Real-time ASR Dev Blog: February 2022

Monday, 7 February 2022

Speech Recognition:

Deleted all IIR filters as they seemed to be adding noise. Now only using pre-calculated FIR filters.

There are 3 FIR filters (low-passes) at 1100, 2200, 4200, with the sample data split into 0-250hz, 250-1000hz, 1000-1500hz, 1500-3000hz. This reduces noise as much as possible, as the processing is mostly how Busy the wave data is.

"Busyness" is calculated for the 250-1000hz range. (Sample data difference / RMS power). If busy then the FFT is processed.

The FFT runs on each of the four frequency ranges seperately. - If the four ranges are merged with only one FIR the output is too noisy for the lower ranges.

After this the FFT output data is smoothed with the top frequencies averaged together, but I will be changing this to 12 fixed frequency ranges to suit the phoneme ranges.
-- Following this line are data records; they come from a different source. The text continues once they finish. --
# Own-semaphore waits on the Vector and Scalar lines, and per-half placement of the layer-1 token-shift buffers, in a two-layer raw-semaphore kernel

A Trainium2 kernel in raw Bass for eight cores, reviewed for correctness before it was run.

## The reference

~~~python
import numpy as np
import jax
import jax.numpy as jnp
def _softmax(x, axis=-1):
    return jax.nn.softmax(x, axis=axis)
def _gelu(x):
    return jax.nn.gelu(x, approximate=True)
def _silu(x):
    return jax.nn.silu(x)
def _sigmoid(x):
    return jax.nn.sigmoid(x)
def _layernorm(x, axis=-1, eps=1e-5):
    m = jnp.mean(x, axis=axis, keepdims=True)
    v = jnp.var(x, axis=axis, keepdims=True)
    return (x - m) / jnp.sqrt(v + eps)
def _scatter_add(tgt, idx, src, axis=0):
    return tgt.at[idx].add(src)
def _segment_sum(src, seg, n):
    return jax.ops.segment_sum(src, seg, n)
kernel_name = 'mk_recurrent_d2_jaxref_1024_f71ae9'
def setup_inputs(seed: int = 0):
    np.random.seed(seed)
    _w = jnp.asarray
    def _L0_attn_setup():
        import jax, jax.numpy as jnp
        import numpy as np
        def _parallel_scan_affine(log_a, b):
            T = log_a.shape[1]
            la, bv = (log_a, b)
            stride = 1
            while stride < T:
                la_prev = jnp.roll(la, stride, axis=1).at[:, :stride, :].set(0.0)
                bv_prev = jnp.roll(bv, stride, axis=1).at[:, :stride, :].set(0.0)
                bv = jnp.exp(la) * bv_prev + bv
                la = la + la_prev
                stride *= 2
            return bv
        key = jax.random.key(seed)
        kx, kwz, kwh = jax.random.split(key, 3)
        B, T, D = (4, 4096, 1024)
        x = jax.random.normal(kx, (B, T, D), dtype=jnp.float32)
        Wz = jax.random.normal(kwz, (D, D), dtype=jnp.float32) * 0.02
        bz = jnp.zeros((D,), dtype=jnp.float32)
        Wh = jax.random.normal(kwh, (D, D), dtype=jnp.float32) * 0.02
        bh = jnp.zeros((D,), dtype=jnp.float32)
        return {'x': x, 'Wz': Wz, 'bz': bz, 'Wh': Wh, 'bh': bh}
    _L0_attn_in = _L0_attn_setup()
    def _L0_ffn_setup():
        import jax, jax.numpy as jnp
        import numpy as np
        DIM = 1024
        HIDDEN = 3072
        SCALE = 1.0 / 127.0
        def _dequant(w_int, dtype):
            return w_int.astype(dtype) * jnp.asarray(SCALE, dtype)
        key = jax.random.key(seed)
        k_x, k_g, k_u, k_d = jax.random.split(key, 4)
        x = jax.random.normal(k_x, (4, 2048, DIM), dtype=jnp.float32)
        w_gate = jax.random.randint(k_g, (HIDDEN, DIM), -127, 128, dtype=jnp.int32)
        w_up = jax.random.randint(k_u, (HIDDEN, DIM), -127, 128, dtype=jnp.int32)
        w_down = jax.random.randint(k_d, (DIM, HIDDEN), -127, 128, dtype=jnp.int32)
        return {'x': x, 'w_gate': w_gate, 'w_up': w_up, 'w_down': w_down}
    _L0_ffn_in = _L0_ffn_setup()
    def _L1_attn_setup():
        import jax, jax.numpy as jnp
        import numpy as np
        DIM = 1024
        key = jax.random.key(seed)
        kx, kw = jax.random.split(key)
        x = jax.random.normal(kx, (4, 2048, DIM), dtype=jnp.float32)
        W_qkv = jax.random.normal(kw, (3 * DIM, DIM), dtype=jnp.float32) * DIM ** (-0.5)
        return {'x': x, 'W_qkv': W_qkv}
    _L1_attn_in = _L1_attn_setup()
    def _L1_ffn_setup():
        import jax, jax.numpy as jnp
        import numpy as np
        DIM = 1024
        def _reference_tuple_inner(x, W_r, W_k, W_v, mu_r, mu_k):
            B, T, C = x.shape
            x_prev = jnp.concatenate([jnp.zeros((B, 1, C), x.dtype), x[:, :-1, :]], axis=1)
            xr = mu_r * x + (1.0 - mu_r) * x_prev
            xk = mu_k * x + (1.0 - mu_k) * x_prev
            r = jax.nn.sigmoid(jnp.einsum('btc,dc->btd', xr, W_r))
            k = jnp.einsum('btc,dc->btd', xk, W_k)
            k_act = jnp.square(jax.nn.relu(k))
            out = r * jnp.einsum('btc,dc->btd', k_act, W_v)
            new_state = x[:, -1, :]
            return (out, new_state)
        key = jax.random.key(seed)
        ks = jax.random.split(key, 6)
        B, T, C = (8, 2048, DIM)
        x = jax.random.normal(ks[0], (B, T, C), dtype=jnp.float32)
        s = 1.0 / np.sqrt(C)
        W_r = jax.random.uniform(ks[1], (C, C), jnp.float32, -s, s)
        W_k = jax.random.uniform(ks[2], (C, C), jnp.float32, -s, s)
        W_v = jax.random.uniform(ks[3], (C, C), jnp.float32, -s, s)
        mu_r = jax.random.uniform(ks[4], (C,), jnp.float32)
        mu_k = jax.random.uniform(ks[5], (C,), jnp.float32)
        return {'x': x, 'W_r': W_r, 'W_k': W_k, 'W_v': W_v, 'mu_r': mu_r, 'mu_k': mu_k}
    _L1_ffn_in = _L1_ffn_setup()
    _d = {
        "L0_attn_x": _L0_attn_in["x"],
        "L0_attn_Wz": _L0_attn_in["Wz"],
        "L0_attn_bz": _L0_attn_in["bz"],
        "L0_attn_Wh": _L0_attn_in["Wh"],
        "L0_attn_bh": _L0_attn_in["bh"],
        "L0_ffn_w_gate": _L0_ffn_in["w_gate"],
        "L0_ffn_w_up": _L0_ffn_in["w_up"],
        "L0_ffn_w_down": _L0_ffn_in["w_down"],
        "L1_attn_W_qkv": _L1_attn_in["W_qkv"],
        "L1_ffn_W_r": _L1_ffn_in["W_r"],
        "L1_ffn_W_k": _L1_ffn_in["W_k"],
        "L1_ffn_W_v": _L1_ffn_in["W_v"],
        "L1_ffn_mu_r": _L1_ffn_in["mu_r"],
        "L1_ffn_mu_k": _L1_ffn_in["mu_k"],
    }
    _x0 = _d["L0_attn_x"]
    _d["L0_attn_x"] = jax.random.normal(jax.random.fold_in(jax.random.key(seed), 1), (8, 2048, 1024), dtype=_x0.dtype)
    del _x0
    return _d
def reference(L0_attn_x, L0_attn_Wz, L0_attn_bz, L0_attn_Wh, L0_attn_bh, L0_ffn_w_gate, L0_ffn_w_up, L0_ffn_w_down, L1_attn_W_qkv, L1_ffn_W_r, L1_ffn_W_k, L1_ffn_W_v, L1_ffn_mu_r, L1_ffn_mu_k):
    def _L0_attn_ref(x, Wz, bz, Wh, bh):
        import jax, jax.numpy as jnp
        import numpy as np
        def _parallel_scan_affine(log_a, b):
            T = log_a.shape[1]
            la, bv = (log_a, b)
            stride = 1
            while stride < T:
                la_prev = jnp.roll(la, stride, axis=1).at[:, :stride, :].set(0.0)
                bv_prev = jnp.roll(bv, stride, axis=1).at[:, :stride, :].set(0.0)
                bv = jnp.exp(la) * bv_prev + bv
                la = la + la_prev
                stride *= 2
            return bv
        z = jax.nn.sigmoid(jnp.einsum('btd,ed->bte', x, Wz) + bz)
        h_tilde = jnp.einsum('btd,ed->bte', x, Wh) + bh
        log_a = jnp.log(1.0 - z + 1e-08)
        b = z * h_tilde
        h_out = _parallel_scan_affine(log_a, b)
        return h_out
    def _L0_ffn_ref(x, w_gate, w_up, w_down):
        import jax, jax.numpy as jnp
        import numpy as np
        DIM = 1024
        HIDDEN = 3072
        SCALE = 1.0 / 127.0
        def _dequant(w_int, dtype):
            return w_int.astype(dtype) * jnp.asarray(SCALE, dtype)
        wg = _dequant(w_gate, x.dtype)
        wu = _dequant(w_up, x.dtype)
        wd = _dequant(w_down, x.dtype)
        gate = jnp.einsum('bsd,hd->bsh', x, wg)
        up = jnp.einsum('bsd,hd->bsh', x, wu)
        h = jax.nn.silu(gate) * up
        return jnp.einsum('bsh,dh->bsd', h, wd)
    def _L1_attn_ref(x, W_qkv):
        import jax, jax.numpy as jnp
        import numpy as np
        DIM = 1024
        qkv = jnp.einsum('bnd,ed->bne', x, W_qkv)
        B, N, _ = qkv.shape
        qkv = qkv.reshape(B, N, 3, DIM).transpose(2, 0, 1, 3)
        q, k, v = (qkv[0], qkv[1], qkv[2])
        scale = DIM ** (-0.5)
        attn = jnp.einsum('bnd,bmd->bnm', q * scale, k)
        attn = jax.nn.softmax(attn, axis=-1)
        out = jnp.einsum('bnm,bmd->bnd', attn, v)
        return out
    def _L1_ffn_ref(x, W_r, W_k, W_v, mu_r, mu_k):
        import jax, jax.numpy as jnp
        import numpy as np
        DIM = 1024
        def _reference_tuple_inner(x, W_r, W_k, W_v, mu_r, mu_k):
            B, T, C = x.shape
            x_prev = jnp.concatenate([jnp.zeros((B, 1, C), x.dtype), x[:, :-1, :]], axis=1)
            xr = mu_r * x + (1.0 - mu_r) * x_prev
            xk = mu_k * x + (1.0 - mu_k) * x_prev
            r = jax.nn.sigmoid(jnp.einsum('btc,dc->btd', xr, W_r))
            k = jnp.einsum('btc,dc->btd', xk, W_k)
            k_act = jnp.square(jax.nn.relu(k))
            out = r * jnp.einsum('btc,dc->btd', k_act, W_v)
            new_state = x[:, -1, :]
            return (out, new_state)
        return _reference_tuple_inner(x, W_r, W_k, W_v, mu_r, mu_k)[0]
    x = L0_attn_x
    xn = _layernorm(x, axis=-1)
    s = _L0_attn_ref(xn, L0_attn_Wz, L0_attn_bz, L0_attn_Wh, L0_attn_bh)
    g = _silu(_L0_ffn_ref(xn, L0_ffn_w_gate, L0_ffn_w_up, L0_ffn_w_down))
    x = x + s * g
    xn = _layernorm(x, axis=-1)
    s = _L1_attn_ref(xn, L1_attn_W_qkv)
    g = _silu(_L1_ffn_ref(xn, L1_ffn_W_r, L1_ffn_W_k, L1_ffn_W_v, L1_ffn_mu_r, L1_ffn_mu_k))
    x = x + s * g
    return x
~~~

There's still a lot to change but thought I would post this as it's completely different, and still only takes ~1.5ms to process (from a 102.4ms sample buffer). The NLP only takes 0.1-0.2ms on top. So it is 98.5% idling in a thread::yield().

Normal Speech Recognition takes 0.5-0.7 seconds per sample. The problem seems to be in the autoregression/prediction modelling after the FFT and MFCC/Mel Filter algorithms. Precision but the speed is slow.

In the picture "a-" and "e-" long vowels are detected.